Параллели политической формы с типом души217 или даже с устроением космоса Платон проводил не для наглядности: большая политика Платона предполагает полное их единство, или, вернее, симметрию: природа такова и душа такова, что и полис должен быть таковым. Большая политика Платона, согласно Ницше, заключается в том, что он принадлежит к типу людей, «изо всех сил пытающихся проверить, как высоко мог бы подняться человек, как далеко простирается его си-ла»218. К тому же, ко времени Платона уже сложился жанр проектов государственного устройства – у софистов Фалея и Гипподама – поэтому его творение не было рождением неслыханно-нового жанра. В самой античности Платона читали не только как политического философа (Аристотель весьма подробно разбирал, что у него удачно, а что – нет), но и как политического реформатора219. Иногда ему даже ставили в упрёк недостаточность политического воздействия; Плутарх говорит, что Платон стяжал славу справедливой строгостью своего государства, а Ликург «не в писаниях и в речах, а на деле создал философствующий полис»220. Наконец, осуществимость своего государства признавал и сам Платон221.

Привлечение общего исторического фона не всегда вносит ясность в философскую проблематику, однако ситуация афинского полиса конца пятого века проливает некоторый свет на учение Платона. Этот век был расцветом как для Эллады в целом, так и для Афин в частности: начавшись с солоновских преобразований и побед над внешним врагом, этот полис дал миру трагедию, высокий стиль пластического искусства, философию и риторику. Однако на исходе пятого века всё более явным становился упадок эллинства.

Герменевтическая реконструкция «собственно-эллинского» (chthellenische)
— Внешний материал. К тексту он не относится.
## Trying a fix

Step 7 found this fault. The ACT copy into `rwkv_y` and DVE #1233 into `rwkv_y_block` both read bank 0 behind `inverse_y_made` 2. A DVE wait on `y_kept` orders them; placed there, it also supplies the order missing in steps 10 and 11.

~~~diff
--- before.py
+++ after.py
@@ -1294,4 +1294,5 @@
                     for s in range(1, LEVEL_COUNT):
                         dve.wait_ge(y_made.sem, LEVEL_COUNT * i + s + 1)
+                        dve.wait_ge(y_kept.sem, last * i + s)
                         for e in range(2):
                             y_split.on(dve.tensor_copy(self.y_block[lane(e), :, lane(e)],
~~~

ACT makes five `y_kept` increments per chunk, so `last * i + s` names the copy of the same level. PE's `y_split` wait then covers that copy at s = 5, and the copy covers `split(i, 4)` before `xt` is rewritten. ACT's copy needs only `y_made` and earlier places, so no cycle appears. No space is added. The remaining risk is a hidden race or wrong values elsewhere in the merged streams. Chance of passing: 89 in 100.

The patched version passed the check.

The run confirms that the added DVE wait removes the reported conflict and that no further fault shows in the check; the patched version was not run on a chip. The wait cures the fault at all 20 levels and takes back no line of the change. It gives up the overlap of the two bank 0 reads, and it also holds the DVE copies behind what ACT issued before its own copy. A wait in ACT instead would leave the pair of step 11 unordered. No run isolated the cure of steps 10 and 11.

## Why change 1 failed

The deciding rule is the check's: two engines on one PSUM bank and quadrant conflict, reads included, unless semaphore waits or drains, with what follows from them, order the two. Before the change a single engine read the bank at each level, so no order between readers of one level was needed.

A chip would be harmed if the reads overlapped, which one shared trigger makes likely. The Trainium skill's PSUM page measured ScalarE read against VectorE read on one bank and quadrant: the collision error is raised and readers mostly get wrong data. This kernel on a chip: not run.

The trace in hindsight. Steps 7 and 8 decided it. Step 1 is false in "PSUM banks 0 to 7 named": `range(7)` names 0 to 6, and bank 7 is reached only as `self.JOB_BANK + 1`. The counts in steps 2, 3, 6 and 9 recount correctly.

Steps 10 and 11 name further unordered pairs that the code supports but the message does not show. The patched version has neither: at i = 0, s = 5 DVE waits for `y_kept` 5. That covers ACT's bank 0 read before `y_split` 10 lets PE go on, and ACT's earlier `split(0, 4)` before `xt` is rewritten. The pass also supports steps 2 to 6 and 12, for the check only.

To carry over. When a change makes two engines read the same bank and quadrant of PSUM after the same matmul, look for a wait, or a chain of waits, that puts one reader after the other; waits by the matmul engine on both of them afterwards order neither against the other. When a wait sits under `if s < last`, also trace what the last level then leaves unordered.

Платоновский идеал пайдейи был противоположностью эллинского человека. В самой античности встречаются свидетельства того, что его учение чуждо мироощущению эллинства – например, положения о бессмертии души или философском боге300. Когда возникал вопрос об истоках платоновской философии, взгляд обращался к неэллинскому, в том числе к традициям орфиков и пифагорейцев301. Считали ли началом его мысли «мудрость варваров» или религиозные течения, в ней ощущалось нечто чуждое эллинству; а когда сам Платон сравнивал эллинов с другими народами, преимущество было на стороне последних302. Поводом к обвинению Платона в антиэллинстве для Ницше были не свидетельства биографического толка, и даже не только его философия, сколько само место философии в классической древности. Философия была на грани положения изгнанницы из полисной культуры; доплатоновские философы подобны странникам, попавшим к грекам, они словно удивлённые чужеземцы (verwunderte Fremde)303. Чтобы увидеть окружающие его вещи, философ должен занять определённую дистанцию, в том числе по отношению к своей культуре: «Геродот среди чужих – Гераклит среди греков. Историк и географ среди чужих, философ среди своих»304. Платон был не только «чужеземцем» в полисе, он выступил его главным критиком и противником. Философ смотрел на полис как бы извне, и в эпоху эллинизма эта дистанция обязывала к разоблачению доксы. Предъявляемое к философии требование, чтобы та не совпадала с доксой, отнюдь не само собой разумеется: положения древних мудрецов признавались, как правило, всеми. Это даёт избегающему крайностей Стагириту повод для гордости, поскольку его определение блага «согласуется с тем воззрением, которое и древнее и философами разделяет-ся»305. Внимание Ницше теперь было обращено не к философии, а к мироощущению эллинов (к доксе), и к тому, что лежало в основании этого мироощущения306.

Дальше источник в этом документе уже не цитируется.